WHAT YOU ARE ASKED TO DO: In the data that follows, find the line with "14. Weighing. The"; transcribe it, every later line up to the one with "The version passed", and that line as well, exactly and with no others.

===== WORKING DATA

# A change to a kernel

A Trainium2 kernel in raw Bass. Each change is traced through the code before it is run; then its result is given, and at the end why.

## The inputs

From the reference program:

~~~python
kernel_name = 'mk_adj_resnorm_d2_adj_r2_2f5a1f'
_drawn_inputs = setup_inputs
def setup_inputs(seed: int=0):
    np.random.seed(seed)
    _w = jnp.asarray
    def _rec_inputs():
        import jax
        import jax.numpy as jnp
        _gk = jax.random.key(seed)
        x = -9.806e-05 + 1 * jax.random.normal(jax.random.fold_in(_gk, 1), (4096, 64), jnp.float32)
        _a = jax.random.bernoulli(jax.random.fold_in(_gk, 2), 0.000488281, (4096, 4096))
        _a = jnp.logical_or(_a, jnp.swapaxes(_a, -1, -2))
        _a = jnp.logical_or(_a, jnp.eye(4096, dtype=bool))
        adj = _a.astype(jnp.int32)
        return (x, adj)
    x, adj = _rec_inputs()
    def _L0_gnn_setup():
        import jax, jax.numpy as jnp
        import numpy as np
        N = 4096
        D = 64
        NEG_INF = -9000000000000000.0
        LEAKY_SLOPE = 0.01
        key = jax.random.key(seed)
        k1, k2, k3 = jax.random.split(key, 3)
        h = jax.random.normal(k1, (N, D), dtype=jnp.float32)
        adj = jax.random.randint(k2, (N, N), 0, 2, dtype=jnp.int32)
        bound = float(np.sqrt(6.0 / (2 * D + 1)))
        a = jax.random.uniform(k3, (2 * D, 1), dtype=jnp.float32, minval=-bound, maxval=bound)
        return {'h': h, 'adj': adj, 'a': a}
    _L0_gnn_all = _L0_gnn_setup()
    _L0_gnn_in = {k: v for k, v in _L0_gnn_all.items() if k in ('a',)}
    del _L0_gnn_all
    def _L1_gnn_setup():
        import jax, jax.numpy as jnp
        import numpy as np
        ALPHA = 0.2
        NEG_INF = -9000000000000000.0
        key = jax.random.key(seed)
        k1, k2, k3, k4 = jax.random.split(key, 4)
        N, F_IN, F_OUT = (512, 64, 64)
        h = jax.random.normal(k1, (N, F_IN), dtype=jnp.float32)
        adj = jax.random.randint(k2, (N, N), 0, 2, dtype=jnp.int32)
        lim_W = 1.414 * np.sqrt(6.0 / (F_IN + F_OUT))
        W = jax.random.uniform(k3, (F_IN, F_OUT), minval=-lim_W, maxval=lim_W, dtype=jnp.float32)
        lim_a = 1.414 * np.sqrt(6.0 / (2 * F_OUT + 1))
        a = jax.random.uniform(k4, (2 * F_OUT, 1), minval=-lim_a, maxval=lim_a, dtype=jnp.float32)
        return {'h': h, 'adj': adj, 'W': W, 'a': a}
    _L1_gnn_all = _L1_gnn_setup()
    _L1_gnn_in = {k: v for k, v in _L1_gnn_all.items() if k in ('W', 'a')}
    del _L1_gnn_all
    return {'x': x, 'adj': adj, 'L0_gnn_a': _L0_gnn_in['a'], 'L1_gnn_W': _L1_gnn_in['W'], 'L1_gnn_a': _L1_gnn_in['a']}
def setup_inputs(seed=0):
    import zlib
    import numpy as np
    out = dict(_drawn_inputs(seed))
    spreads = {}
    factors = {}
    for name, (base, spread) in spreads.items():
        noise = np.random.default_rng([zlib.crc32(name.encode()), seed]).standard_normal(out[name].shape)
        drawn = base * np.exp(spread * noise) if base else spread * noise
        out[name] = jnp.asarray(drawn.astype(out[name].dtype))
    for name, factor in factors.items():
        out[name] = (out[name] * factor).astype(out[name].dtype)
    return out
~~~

==========
===== WORKING DATA

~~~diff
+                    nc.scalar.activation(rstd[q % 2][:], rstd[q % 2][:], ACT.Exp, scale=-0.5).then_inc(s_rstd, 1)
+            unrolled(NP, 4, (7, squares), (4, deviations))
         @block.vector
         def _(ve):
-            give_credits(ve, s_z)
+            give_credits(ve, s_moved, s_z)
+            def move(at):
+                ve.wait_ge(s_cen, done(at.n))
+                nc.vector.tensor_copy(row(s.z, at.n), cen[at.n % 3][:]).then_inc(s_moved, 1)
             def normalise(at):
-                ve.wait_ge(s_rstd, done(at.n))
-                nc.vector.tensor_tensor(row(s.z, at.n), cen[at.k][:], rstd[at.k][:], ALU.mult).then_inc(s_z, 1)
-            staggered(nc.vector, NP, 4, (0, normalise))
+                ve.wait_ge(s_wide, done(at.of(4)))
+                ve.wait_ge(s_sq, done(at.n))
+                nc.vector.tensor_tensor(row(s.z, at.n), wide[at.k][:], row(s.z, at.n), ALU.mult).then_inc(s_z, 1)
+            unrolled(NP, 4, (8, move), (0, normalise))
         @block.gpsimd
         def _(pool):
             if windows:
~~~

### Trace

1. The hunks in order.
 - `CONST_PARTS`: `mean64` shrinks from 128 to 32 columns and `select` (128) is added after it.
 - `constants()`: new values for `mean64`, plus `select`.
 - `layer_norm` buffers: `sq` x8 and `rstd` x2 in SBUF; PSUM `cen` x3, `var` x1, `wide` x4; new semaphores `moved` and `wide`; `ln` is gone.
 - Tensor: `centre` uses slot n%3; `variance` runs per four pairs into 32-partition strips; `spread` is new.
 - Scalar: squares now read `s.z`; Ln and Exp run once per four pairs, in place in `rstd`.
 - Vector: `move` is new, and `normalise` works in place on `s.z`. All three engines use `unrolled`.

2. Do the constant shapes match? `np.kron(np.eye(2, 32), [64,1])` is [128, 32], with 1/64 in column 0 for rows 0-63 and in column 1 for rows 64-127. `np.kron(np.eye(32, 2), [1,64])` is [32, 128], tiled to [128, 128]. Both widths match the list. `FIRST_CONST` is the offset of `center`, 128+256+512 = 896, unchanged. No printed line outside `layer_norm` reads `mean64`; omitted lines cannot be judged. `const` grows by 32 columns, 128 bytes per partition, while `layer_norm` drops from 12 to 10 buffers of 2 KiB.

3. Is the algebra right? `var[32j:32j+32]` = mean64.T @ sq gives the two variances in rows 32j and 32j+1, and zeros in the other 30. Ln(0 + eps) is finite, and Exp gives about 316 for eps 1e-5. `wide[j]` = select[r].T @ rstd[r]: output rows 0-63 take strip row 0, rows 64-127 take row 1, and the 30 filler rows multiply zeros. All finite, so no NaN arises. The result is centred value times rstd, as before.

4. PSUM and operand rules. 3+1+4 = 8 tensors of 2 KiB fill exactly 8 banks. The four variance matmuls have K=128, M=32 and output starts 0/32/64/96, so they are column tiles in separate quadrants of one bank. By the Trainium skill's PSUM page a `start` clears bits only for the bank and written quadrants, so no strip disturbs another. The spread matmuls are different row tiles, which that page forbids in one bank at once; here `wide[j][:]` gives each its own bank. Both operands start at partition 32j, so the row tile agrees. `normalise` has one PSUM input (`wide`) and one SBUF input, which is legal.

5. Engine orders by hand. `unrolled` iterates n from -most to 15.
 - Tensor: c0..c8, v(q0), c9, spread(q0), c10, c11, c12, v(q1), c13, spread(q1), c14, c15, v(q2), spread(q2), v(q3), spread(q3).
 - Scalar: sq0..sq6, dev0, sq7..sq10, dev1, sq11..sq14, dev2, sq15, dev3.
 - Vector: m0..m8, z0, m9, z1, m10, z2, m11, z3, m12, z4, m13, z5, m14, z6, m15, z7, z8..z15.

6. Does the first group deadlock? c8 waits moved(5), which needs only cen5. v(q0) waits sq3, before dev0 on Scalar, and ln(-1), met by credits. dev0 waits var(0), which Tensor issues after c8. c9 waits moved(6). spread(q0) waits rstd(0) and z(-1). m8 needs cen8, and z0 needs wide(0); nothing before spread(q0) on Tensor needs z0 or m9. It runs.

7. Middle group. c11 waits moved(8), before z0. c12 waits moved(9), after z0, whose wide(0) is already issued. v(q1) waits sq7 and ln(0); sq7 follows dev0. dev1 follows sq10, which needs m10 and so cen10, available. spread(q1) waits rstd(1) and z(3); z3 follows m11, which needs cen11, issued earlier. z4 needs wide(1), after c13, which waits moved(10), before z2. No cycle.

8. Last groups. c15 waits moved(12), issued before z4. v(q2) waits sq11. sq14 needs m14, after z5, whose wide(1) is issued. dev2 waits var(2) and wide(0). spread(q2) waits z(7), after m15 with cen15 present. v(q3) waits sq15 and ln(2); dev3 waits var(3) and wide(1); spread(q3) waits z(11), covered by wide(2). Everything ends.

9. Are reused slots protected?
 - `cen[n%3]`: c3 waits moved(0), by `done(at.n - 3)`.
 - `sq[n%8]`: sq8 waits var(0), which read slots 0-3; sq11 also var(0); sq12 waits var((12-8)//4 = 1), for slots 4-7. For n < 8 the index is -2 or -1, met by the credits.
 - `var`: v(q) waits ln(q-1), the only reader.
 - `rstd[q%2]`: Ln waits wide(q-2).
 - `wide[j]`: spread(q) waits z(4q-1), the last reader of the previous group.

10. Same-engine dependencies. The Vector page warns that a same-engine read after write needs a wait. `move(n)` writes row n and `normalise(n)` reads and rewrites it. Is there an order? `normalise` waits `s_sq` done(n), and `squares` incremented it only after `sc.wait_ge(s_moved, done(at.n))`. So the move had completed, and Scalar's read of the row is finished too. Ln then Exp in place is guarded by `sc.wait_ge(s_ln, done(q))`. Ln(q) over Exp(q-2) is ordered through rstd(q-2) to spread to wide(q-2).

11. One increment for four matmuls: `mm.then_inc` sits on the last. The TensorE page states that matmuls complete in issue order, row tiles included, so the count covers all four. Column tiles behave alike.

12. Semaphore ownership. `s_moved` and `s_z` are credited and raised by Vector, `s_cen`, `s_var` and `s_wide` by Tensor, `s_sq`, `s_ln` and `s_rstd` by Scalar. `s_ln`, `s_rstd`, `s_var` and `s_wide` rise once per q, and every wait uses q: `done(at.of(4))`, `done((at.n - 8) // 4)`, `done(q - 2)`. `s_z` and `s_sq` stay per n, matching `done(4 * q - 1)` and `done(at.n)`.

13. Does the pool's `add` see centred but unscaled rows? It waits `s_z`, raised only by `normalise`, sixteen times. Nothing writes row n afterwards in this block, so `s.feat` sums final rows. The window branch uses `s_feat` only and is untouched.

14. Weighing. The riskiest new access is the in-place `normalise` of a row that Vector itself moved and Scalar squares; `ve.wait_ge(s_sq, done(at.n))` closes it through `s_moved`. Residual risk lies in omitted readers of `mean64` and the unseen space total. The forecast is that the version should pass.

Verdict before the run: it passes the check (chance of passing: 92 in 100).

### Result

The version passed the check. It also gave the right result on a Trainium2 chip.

==========

SOLUTION FOR THIS TASK:
14. Weighing. The riskiest new access is the in-place `normalise` of a row that Vector itself moved and Scalar squares; `ve.wait_ge(s_sq, done(at.n))` closes it through `s_moved`. Residual risk lies in omitted readers of `mean64` and the unseen space total. The forecast is that the version should pass.

Verdict before the run: it passes the check (chance of passing: 92 in 100).

### Result

The version passed the check. It also gave the right result on a Trainium2 chip.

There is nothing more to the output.